Technical Notes on the NSA's Prism Program

June 6th, 2013

The story about the NSA's Prism program was broken by the U.K. Guardian yesterday. Technology companies refuted those claims today. These are three short notes on the technical implications:

The leaked materials show that the NSA has direct access to internal user data at various technology companies. The CEOs of all the implicated companies have denied the existence of backdoors or unfettered access to the NSA. There is one possible scenario in which they are both correct. The NSA undoubtedly has access to peering points where Internet traffic is transferred between ISPs. All they would need for unfettered access to user data is the SSL/TLS private key file used to encrypt traffic.
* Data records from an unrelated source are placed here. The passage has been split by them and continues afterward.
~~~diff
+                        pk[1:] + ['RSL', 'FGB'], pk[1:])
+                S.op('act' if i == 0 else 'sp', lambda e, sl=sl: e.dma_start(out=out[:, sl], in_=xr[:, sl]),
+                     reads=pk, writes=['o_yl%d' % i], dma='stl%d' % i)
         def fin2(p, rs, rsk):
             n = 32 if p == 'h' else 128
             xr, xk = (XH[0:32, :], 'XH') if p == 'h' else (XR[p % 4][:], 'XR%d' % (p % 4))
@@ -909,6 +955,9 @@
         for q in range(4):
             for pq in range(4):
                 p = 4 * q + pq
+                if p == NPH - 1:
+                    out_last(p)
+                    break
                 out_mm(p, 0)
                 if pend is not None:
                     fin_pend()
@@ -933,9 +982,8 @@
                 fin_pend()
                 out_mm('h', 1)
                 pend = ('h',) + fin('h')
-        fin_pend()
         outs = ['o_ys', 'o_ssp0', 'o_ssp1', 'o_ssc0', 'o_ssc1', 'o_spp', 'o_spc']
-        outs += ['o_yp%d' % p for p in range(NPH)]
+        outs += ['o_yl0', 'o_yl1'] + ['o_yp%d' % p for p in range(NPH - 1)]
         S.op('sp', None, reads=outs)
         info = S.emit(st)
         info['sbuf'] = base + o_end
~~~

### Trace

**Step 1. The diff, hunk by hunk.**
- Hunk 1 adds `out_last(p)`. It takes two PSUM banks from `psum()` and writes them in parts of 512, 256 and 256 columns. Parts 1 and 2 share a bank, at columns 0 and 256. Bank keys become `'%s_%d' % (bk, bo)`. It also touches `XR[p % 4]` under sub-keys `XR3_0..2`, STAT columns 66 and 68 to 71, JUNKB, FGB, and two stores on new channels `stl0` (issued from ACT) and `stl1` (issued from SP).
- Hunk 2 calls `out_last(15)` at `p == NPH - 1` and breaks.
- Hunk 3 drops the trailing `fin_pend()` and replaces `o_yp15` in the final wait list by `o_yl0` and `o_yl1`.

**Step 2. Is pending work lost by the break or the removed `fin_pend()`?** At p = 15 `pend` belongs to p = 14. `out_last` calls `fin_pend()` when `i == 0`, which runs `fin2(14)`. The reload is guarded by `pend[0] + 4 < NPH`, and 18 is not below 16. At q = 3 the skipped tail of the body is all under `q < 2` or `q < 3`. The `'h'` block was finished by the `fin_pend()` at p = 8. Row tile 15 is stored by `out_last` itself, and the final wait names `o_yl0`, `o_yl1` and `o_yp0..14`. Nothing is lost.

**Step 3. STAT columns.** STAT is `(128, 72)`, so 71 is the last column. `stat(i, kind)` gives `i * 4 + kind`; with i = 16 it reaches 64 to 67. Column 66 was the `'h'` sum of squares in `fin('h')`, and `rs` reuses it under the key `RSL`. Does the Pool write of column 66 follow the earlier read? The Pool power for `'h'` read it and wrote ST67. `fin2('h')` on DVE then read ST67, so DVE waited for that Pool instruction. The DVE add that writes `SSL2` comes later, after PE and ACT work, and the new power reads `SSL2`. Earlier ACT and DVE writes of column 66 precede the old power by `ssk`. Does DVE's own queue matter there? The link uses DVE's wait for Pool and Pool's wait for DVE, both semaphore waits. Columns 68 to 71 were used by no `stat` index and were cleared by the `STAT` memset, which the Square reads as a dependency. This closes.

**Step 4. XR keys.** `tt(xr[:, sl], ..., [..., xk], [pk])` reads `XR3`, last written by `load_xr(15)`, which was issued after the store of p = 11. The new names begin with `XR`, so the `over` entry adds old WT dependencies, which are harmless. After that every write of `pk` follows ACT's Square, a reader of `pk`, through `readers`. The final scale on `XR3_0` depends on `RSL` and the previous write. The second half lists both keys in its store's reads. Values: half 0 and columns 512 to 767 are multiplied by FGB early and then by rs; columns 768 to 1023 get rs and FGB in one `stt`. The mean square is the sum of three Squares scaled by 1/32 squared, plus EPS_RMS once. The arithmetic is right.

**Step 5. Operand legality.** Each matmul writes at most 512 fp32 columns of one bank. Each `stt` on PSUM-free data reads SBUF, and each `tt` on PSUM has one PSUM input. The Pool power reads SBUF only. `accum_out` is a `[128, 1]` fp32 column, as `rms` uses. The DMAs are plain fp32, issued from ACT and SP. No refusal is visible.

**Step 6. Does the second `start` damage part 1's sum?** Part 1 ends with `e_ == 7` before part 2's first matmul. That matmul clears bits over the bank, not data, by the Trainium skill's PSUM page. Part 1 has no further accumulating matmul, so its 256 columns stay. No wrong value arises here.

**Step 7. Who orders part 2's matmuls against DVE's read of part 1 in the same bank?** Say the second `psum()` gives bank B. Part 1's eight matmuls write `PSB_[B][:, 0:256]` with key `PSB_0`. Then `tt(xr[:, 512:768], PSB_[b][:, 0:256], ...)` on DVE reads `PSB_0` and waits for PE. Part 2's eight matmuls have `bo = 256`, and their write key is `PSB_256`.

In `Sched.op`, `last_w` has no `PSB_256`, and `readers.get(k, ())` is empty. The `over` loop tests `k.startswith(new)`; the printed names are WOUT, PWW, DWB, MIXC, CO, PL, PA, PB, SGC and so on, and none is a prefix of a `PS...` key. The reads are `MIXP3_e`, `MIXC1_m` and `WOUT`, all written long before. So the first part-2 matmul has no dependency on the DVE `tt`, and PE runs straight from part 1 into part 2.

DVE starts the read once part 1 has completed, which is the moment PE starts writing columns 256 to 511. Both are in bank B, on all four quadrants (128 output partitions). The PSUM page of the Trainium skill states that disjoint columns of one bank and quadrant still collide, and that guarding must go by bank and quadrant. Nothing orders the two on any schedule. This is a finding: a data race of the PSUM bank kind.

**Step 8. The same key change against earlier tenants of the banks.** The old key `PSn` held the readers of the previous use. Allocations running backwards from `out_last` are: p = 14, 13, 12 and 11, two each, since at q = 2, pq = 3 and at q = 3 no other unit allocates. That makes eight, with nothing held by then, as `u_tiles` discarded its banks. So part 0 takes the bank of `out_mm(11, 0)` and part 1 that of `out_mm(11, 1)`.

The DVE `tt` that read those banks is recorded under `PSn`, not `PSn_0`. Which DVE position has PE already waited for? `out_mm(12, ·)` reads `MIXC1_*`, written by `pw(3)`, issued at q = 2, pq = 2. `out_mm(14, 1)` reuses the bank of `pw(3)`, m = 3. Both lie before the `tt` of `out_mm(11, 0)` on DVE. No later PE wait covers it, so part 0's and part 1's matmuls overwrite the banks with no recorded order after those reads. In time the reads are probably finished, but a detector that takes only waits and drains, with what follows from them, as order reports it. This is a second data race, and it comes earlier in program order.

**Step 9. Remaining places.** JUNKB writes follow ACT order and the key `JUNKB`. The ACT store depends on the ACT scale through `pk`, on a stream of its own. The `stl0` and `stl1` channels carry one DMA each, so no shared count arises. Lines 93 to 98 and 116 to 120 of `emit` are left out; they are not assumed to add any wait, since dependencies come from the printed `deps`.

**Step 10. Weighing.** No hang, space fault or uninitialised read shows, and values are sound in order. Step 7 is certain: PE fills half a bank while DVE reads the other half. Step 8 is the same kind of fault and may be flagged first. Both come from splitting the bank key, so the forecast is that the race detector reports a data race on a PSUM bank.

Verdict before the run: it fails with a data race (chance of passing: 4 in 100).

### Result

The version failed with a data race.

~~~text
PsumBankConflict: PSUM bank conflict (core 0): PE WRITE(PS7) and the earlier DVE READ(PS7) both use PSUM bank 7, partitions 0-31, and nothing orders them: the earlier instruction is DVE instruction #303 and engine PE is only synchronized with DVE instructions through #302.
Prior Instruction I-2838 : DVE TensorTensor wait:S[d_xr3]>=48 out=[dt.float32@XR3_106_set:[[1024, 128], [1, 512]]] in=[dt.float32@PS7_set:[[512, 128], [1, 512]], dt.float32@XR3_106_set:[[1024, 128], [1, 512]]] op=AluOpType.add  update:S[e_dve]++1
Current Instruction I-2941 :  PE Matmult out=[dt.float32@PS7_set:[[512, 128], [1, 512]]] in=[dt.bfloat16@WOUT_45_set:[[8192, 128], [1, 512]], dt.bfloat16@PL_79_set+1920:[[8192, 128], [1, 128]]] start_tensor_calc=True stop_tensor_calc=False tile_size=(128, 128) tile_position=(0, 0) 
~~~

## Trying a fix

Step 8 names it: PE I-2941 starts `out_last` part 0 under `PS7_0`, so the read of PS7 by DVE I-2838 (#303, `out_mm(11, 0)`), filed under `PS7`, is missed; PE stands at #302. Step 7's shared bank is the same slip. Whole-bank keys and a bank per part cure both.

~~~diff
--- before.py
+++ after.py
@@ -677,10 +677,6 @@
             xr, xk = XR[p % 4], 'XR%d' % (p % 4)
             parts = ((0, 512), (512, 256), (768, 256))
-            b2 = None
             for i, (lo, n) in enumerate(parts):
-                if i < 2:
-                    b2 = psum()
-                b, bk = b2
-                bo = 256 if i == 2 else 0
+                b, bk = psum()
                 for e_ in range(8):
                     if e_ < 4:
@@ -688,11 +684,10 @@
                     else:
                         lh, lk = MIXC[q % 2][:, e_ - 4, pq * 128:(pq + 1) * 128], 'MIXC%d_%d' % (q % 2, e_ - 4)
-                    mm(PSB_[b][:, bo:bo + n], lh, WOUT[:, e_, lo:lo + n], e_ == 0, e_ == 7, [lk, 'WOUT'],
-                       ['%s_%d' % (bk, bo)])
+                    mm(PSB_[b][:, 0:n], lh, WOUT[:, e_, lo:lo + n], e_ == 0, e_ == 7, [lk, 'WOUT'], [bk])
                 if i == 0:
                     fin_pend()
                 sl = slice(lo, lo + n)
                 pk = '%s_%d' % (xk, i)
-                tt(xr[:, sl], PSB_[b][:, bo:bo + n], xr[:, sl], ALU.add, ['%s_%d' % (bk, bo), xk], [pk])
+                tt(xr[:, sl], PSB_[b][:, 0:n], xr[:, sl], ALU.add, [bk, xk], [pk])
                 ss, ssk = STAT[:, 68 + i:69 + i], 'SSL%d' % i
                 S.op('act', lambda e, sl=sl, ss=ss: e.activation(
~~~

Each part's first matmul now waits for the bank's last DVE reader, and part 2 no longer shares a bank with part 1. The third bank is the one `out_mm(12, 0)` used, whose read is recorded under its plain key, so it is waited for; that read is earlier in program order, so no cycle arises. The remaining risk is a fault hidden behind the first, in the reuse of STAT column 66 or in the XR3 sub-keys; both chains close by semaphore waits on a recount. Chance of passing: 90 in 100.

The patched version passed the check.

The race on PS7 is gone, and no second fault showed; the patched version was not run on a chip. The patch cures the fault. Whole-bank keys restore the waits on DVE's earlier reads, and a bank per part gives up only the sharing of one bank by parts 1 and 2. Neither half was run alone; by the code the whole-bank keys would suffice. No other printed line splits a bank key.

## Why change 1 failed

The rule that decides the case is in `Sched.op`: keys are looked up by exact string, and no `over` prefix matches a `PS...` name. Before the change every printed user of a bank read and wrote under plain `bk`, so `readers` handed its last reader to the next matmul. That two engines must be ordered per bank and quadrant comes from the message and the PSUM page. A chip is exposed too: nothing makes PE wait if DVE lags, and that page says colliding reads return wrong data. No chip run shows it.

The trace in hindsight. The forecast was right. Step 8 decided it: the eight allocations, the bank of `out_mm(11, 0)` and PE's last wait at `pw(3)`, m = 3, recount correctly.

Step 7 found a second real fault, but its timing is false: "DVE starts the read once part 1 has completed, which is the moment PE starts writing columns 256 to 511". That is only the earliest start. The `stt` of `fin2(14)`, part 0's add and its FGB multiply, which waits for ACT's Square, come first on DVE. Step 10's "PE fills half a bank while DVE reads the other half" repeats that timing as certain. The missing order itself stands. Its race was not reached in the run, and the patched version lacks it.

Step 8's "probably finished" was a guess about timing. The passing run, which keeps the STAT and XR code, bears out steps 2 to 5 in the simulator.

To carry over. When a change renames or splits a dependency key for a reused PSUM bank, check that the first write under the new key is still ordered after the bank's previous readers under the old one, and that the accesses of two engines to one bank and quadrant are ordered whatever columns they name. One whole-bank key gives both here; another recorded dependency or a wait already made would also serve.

This file is required at all points where SSL/TLS traffic terminates (i.e., many, many load balancers and proxies), and is probably less than a kilobyte. It's small enough to be transferred on paper. Certificate pinning, elliptical curve cryptography, large high-entropy keys are all completely useless if the NSA can subpoena or otherwise acquire the private keys and install beam splitters at peering points. There's no need to be a man-in-the-middle when you can be the man-at-the-end.
The acknowledged use of phone-call metadata implies the use of a communications graph, possibly to find second-degree nodes that are connected to "suspicious" nodes, or infer community structure. These topics have been extensively studied in the last decade (search Google Scholar for semi-supervised learning and community detection in networks). The use of graph based methods for detection leads to graph-based ideas for avoiding detection as well. It's plausible that knowledge about the detection method will lead to changes in interaction patterns that will make the method less effective. What's worse, however, is the possibility of "metadata attacks", where elements within a "suspicious" cell create a pattern of links to a target, causing the target to also be classified as suspicious.
Link prediction is a well-studied research problem where, given a graph, the goal is to predict links that are "missing" in some sense. These could be friendships in a social network (think "people you may know..."), or whatever you would call links in a network of "suspicious" people. One of the simplest ways you could do this is to count the number of friends two people (who are not friends themselves) have in common. The higher the number of common friends, the more likely it is that the two people are actually (or should be, or will become) friends. An excellent but slightly older introduction to the problem is this excellent paper by Liben-Nowell et al. The most worrying question is what becomes of the false-positive links?